Maremma è parola grande e inesatta: un territorio così eterogeneo - se non avessi il culto del garbo nella parola direi: disomogeneo - da ubriacare ogni tentativo di classificazione. Chiazzato di diversità: infinitamente ricco di sfumature, chiamate alla luce dall'infinitamente povero nei secoli dei secoli, quando la gara era sopravvivere.
Ora la diversità stordisce: dal rigoglio balsamico della prima duna al mare fino ai deserti di vigne pettinate a Magliano. Storia, paesaggio, umanità, in un calderone che definire in una sintesi può solo portare all'approssimazione. Bolgheri, mecca vinicola anni '90, è a un tiro di sasso da qui.

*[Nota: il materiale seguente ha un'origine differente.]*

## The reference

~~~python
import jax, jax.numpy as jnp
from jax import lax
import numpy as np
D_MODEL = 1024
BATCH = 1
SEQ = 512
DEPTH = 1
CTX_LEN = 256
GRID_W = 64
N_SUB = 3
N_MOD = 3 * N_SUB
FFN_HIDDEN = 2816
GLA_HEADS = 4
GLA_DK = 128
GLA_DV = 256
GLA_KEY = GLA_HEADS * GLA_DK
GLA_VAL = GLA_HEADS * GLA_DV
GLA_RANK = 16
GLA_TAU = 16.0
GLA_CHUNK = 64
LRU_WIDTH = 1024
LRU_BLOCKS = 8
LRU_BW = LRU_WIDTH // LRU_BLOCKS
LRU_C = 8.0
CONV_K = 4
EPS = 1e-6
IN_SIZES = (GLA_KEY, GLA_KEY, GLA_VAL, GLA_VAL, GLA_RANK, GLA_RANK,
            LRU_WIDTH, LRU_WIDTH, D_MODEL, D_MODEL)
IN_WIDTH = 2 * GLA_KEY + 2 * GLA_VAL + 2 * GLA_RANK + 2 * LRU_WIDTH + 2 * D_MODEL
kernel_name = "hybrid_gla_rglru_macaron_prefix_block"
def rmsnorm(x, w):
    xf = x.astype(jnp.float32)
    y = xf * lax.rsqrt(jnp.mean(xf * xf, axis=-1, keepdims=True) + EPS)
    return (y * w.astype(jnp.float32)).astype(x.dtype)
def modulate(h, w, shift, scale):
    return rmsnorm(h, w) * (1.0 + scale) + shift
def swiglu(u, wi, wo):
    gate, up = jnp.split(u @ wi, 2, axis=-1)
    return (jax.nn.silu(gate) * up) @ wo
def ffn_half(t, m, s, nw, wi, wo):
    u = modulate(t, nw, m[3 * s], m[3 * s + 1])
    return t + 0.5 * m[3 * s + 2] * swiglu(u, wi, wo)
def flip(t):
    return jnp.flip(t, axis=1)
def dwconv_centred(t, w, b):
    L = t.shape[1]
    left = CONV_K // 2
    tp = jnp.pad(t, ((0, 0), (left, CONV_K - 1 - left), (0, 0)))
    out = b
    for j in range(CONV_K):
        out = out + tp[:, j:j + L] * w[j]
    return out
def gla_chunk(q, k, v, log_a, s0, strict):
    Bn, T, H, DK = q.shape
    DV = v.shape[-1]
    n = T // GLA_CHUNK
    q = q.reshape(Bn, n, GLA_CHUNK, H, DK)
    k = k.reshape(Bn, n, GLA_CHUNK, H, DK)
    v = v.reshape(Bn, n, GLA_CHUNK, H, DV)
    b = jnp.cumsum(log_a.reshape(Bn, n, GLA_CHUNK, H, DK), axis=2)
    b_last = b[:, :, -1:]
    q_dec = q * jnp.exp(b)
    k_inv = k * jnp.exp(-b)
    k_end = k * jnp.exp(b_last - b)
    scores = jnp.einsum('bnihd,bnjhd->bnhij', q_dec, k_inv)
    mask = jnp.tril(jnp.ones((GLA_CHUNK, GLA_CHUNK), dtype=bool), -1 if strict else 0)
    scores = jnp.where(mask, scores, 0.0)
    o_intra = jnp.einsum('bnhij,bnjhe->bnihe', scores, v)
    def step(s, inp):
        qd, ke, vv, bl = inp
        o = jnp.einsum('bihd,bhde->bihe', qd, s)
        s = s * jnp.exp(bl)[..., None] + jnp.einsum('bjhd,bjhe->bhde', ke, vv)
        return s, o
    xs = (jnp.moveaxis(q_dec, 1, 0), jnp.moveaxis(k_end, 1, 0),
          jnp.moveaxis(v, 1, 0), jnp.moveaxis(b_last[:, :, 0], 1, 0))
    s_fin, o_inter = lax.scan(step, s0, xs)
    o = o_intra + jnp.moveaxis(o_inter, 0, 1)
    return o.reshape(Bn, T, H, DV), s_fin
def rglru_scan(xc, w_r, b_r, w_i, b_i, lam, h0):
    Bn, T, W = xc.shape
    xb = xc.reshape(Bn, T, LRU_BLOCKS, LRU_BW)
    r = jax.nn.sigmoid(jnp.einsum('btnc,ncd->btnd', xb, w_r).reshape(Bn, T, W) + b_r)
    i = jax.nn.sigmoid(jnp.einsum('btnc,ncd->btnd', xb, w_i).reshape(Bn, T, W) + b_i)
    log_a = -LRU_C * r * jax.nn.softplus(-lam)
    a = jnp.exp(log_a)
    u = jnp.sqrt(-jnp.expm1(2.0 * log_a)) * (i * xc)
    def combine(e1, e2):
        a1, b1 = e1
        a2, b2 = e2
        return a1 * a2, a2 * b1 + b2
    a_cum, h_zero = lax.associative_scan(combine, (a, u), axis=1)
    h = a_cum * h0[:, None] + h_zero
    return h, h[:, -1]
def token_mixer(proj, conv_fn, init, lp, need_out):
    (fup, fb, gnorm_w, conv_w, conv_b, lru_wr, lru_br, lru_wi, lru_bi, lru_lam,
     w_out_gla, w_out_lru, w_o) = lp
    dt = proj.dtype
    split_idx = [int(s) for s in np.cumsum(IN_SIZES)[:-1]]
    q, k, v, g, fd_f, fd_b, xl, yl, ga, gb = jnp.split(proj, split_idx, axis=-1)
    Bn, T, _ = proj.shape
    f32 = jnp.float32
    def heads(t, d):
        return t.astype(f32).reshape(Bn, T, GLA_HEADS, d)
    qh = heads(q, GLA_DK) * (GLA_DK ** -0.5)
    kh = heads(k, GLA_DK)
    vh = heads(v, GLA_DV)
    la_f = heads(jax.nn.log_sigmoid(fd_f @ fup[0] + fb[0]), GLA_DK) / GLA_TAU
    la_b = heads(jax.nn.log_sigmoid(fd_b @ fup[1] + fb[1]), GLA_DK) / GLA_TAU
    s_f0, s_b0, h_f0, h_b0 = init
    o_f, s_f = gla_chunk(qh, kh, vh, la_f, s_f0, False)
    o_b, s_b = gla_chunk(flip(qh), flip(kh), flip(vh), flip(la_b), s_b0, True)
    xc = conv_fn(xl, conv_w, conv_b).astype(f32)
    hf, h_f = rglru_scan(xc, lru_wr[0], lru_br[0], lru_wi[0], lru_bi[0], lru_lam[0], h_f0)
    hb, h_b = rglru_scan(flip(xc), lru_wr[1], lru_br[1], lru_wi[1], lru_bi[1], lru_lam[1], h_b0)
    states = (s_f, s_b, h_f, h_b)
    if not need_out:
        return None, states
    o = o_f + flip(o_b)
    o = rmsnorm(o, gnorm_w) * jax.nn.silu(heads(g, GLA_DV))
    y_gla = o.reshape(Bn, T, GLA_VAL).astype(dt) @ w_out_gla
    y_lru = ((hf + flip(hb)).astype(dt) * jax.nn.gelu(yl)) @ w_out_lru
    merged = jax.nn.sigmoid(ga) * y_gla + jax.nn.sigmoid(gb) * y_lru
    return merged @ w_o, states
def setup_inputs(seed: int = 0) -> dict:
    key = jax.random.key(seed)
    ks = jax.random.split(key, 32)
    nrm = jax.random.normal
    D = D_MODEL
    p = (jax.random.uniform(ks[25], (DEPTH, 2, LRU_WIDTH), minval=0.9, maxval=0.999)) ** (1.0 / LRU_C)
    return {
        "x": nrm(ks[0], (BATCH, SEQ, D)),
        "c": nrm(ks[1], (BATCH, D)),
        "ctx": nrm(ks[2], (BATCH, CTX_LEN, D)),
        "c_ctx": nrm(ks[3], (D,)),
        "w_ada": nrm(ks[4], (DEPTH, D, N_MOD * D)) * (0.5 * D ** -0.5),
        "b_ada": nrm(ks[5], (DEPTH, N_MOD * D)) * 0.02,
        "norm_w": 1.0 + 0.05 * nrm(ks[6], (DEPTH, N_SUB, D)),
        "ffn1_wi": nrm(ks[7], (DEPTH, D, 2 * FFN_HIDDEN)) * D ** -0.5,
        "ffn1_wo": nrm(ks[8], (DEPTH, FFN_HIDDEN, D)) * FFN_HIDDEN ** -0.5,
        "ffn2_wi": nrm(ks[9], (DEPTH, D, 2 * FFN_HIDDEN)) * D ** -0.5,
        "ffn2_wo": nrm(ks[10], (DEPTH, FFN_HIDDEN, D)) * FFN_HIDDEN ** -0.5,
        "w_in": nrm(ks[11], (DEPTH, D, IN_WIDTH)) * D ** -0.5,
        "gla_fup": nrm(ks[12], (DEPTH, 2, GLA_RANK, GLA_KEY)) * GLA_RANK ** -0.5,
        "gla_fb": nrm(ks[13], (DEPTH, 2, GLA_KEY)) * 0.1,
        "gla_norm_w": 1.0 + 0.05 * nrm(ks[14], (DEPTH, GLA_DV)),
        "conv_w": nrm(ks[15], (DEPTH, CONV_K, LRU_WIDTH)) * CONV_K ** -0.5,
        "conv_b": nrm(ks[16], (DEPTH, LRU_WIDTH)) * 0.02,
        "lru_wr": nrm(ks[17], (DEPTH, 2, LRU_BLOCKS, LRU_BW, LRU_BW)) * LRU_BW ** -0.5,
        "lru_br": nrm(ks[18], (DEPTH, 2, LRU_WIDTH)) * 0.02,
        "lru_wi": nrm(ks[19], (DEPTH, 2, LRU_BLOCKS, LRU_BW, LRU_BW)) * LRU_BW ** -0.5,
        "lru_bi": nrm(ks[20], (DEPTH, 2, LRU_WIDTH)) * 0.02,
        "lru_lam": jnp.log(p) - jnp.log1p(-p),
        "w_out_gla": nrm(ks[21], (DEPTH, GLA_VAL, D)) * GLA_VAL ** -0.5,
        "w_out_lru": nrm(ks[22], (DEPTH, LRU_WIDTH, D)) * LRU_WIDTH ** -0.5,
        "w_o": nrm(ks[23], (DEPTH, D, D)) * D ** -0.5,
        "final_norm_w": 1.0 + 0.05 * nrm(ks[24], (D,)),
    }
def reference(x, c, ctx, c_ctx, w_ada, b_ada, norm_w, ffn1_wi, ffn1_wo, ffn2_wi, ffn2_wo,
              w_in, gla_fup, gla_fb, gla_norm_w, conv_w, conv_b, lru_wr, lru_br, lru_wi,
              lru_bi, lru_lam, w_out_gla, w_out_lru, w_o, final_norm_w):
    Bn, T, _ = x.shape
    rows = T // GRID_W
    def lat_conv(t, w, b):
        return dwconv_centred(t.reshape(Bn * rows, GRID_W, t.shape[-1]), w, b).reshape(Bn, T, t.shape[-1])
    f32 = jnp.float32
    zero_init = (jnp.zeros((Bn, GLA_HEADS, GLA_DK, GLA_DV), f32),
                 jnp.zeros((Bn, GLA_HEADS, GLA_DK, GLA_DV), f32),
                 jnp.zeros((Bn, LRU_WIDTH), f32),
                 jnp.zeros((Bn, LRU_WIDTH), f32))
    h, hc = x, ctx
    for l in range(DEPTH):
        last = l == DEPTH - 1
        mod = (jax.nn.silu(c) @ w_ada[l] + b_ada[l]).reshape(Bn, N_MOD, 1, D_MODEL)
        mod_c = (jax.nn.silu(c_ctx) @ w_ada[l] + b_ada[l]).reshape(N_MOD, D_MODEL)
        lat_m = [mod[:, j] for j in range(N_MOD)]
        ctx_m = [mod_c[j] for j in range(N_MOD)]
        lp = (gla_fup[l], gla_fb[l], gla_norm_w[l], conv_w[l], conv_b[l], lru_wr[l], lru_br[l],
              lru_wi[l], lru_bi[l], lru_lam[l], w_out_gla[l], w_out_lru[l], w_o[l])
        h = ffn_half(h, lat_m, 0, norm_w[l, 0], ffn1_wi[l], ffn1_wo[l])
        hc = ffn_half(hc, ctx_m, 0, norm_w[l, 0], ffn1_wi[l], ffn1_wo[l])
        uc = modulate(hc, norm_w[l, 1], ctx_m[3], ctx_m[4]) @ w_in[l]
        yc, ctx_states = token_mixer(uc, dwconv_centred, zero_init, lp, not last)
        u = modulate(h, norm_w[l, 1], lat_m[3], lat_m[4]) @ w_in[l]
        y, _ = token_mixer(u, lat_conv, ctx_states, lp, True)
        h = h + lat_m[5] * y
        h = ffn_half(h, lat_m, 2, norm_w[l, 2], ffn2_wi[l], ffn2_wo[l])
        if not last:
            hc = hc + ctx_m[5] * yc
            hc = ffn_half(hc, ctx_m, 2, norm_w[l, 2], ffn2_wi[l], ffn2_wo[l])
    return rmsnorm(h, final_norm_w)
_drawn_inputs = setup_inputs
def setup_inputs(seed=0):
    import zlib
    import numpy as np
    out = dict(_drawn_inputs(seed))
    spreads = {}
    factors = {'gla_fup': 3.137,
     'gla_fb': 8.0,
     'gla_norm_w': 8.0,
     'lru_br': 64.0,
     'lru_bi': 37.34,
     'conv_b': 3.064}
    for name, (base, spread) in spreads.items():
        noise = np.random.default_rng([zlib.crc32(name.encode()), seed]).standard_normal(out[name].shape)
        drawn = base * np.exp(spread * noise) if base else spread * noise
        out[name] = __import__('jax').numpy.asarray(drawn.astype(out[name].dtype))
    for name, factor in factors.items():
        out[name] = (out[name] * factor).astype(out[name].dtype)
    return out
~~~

La Maremma che preferisco è quella da percorrere in bici, quando i saliscendi ti schiantano i polpacci allenandoti al peggio per ottenere il meglio: non sarà un caso che Paolo Bettini - uno dei più grandi ciclisti italiani di tutti i tempi - sia nato e vissuto qui, a Bibbona.

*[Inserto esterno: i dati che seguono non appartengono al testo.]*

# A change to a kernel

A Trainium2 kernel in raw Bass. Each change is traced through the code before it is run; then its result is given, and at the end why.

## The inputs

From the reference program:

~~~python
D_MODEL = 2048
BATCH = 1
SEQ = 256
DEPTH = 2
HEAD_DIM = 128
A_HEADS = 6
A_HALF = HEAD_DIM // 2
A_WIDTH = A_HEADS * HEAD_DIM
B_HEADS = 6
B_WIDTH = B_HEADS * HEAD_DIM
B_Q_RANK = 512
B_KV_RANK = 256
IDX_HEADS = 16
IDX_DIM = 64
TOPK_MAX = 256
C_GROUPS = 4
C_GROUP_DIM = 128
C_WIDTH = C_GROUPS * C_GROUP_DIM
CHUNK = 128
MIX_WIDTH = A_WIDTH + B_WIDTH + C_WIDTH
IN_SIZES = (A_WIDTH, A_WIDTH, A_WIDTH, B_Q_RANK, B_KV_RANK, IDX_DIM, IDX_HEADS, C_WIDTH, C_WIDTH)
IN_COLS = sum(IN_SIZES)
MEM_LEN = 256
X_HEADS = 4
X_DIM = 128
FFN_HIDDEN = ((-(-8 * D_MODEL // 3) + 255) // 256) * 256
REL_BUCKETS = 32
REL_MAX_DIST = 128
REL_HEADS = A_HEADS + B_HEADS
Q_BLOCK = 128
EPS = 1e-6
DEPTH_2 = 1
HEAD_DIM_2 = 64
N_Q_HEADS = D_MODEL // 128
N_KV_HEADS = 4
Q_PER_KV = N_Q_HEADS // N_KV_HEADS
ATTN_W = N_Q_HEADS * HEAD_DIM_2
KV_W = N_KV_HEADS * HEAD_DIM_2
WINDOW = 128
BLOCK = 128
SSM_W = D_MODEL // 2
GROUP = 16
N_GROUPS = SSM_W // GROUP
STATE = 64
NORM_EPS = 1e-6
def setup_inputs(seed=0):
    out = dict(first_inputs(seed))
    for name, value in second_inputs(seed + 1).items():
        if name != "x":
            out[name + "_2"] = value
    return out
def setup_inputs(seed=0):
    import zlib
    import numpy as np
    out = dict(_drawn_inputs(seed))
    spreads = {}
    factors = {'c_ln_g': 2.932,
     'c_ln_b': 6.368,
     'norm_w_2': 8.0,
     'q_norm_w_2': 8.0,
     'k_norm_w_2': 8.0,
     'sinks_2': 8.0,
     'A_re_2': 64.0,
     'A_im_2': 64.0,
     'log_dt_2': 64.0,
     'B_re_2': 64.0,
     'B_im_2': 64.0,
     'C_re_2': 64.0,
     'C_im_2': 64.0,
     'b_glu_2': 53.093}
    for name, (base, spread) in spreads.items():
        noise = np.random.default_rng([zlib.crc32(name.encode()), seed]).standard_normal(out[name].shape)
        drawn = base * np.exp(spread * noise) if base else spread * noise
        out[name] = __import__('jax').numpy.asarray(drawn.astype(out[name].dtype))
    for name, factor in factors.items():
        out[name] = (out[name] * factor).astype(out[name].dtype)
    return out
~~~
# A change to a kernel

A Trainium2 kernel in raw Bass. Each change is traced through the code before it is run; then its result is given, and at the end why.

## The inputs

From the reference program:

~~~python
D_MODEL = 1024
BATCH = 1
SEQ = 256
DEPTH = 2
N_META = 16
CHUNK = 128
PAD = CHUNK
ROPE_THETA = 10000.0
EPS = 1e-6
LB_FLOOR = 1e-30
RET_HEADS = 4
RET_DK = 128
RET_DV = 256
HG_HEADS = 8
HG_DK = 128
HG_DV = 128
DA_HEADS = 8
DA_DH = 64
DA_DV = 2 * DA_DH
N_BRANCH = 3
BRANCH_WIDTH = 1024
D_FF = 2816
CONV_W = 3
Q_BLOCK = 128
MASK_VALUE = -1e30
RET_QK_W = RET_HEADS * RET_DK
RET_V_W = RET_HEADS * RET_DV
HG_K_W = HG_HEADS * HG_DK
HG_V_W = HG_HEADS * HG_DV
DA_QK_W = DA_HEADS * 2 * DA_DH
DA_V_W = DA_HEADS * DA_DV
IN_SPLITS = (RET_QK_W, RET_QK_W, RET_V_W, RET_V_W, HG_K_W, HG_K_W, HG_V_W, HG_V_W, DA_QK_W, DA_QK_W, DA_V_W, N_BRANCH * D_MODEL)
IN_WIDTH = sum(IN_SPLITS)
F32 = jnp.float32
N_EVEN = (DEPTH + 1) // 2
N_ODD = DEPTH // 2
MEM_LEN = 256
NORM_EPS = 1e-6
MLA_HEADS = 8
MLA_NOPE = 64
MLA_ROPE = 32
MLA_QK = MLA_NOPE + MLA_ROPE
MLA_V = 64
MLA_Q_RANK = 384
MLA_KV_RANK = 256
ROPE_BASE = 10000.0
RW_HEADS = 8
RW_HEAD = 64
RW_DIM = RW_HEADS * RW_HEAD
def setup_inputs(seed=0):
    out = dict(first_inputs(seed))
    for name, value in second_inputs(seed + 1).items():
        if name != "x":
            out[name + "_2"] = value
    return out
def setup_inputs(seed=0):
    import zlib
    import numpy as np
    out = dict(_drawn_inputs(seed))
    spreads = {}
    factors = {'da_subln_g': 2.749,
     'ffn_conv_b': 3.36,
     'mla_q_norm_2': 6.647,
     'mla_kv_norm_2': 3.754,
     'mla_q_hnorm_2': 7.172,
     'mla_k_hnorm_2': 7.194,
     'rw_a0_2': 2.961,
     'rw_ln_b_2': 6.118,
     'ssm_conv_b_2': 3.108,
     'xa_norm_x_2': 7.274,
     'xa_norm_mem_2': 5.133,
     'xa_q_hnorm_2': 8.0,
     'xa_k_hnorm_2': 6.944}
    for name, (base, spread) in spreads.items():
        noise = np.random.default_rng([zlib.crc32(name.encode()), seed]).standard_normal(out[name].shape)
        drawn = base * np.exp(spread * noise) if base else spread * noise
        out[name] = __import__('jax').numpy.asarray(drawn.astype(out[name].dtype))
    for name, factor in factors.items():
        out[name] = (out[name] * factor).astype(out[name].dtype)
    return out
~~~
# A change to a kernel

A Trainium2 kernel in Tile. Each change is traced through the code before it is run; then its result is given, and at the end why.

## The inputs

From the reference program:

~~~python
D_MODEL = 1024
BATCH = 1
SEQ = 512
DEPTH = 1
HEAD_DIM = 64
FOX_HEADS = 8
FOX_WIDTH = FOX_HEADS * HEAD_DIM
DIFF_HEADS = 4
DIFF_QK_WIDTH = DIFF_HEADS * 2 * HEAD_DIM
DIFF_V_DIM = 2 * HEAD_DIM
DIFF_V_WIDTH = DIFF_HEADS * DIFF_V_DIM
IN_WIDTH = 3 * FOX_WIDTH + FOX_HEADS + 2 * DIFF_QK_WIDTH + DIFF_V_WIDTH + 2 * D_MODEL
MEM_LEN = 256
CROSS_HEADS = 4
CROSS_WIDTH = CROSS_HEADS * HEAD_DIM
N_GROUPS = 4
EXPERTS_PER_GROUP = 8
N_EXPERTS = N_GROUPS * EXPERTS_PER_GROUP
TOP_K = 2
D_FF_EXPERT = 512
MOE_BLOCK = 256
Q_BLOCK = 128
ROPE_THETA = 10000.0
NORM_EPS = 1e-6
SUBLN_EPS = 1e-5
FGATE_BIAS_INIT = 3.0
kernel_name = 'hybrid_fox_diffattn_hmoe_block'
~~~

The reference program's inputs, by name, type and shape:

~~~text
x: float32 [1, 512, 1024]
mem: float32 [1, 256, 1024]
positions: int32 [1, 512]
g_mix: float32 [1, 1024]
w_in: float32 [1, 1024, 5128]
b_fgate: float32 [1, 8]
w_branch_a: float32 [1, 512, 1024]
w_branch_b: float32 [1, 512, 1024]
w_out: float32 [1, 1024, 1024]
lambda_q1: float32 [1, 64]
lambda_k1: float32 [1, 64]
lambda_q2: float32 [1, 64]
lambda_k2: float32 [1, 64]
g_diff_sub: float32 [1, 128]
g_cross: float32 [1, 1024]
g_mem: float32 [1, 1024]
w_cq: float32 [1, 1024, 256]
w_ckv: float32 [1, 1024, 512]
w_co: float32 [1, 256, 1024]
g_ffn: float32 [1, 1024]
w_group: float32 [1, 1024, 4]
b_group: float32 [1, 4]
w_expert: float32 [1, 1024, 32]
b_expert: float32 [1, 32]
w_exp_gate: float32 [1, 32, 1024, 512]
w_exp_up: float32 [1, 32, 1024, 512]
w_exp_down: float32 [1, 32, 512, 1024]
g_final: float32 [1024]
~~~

Poi a Bibbona c'è anche il mare: ma doveva essere una cosa secondaria, perchè ci vuole una parolina in più per trovarlo: Marina di Bibbona. Allora segui la strada che serpeggia tra le tamerici, attraversi la macchia profumata ed arrivi sulla spiaggia, una delle poche giornate di sole di questo antipatico 2013.

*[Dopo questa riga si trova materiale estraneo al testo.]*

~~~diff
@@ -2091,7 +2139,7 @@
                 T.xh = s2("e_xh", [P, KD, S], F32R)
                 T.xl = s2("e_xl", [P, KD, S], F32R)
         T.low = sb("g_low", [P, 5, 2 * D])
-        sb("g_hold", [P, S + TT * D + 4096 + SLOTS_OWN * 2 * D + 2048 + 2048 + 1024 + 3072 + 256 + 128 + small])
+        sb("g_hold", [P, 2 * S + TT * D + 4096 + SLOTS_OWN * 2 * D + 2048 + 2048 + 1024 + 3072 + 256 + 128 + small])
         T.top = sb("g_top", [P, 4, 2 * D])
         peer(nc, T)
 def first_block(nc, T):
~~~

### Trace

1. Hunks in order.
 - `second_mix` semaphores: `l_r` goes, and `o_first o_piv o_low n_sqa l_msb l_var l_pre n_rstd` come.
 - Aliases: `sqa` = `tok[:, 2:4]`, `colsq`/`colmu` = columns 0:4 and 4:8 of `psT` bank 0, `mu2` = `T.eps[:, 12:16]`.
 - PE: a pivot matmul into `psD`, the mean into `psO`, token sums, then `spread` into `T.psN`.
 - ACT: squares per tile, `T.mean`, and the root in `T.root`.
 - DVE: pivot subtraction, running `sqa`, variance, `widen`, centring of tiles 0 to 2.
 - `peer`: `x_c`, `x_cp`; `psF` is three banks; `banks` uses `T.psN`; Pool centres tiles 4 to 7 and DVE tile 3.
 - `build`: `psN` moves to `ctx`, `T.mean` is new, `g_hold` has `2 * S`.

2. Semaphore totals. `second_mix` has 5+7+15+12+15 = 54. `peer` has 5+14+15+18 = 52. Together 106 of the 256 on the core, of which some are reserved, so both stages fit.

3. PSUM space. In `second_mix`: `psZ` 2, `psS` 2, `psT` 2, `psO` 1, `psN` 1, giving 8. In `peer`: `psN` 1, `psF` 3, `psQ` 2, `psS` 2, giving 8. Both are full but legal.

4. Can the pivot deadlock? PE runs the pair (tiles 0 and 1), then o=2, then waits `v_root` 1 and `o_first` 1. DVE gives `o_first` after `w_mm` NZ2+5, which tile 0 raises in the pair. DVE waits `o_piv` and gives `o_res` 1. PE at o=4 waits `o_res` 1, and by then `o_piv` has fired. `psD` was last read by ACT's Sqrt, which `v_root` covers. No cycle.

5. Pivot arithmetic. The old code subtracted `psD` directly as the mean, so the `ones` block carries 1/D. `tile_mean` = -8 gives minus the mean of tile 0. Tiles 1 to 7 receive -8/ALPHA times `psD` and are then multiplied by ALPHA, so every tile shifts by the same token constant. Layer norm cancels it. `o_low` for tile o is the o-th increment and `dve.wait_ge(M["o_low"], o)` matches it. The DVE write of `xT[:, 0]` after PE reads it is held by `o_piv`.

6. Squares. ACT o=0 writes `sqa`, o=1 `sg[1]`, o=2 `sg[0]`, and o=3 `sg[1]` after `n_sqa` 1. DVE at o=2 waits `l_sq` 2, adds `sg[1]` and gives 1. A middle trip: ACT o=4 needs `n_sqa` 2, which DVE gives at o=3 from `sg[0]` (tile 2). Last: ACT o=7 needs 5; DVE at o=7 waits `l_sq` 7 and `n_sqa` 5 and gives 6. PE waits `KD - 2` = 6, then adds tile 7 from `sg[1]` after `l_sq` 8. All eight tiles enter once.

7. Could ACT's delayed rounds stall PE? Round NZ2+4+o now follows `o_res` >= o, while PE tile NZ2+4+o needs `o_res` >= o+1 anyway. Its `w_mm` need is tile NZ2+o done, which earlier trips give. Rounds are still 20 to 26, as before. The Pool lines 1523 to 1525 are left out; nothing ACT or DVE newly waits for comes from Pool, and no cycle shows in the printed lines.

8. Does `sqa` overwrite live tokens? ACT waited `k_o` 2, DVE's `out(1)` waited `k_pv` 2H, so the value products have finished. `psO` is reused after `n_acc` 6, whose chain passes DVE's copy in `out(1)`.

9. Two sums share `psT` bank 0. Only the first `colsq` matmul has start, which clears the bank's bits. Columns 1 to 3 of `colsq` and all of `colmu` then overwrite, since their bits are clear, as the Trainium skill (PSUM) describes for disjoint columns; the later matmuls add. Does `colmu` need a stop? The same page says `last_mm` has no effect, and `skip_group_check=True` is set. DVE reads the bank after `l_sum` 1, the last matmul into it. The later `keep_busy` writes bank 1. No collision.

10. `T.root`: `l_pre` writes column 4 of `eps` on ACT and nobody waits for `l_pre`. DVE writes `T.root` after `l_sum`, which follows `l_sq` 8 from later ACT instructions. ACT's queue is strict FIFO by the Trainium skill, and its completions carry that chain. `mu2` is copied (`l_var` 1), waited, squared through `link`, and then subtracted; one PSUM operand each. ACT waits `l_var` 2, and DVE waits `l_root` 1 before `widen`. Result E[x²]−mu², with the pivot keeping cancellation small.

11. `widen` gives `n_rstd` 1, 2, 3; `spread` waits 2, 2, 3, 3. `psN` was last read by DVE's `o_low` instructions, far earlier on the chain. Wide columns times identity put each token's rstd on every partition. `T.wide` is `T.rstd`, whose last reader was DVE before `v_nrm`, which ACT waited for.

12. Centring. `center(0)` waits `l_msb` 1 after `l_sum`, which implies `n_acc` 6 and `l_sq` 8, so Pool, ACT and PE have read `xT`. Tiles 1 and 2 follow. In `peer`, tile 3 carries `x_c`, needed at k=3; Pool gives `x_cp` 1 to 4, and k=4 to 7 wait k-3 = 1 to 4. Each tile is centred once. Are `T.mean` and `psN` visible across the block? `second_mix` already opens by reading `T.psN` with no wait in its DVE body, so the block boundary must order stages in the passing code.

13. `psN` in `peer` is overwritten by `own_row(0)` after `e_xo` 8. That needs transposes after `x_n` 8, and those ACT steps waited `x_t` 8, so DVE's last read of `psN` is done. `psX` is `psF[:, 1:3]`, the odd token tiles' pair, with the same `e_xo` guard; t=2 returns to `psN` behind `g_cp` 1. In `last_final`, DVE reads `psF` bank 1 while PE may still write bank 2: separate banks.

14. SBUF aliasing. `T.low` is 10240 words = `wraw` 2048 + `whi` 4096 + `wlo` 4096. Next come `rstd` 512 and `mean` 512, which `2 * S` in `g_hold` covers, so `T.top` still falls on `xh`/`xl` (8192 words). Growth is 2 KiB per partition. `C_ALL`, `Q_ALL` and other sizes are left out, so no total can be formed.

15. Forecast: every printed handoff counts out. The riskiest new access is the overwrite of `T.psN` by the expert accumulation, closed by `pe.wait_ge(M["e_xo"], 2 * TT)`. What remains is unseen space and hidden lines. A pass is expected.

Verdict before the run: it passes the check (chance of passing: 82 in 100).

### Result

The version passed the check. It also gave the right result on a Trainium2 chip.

Il cielo ha le sfumature dell'indaco, e il mare lo specchia saturandone il cuore. Poi il litorale: di una semplicità quasi banale: la sabbia irrimediabilmente color sabbia, con i granellini di sabbia irrimediabilmente del calibro della sabbia. T'arrendi all'impossibilità di volteggiare nell'aggettivazione: cielo, mare, sabbia. Dietro, la duna. I segni della stagione che verrà, i primi sparuti ombrelloni per i primi sparuti turisti, cosce rosa e spalle rosse, lingue vikinghe, facce mascellate e biciclette pieghevoli.
Poi c'è Zazzeri, il ristorante di pesce sulla spiaggia. Ma questa è un'altra storia.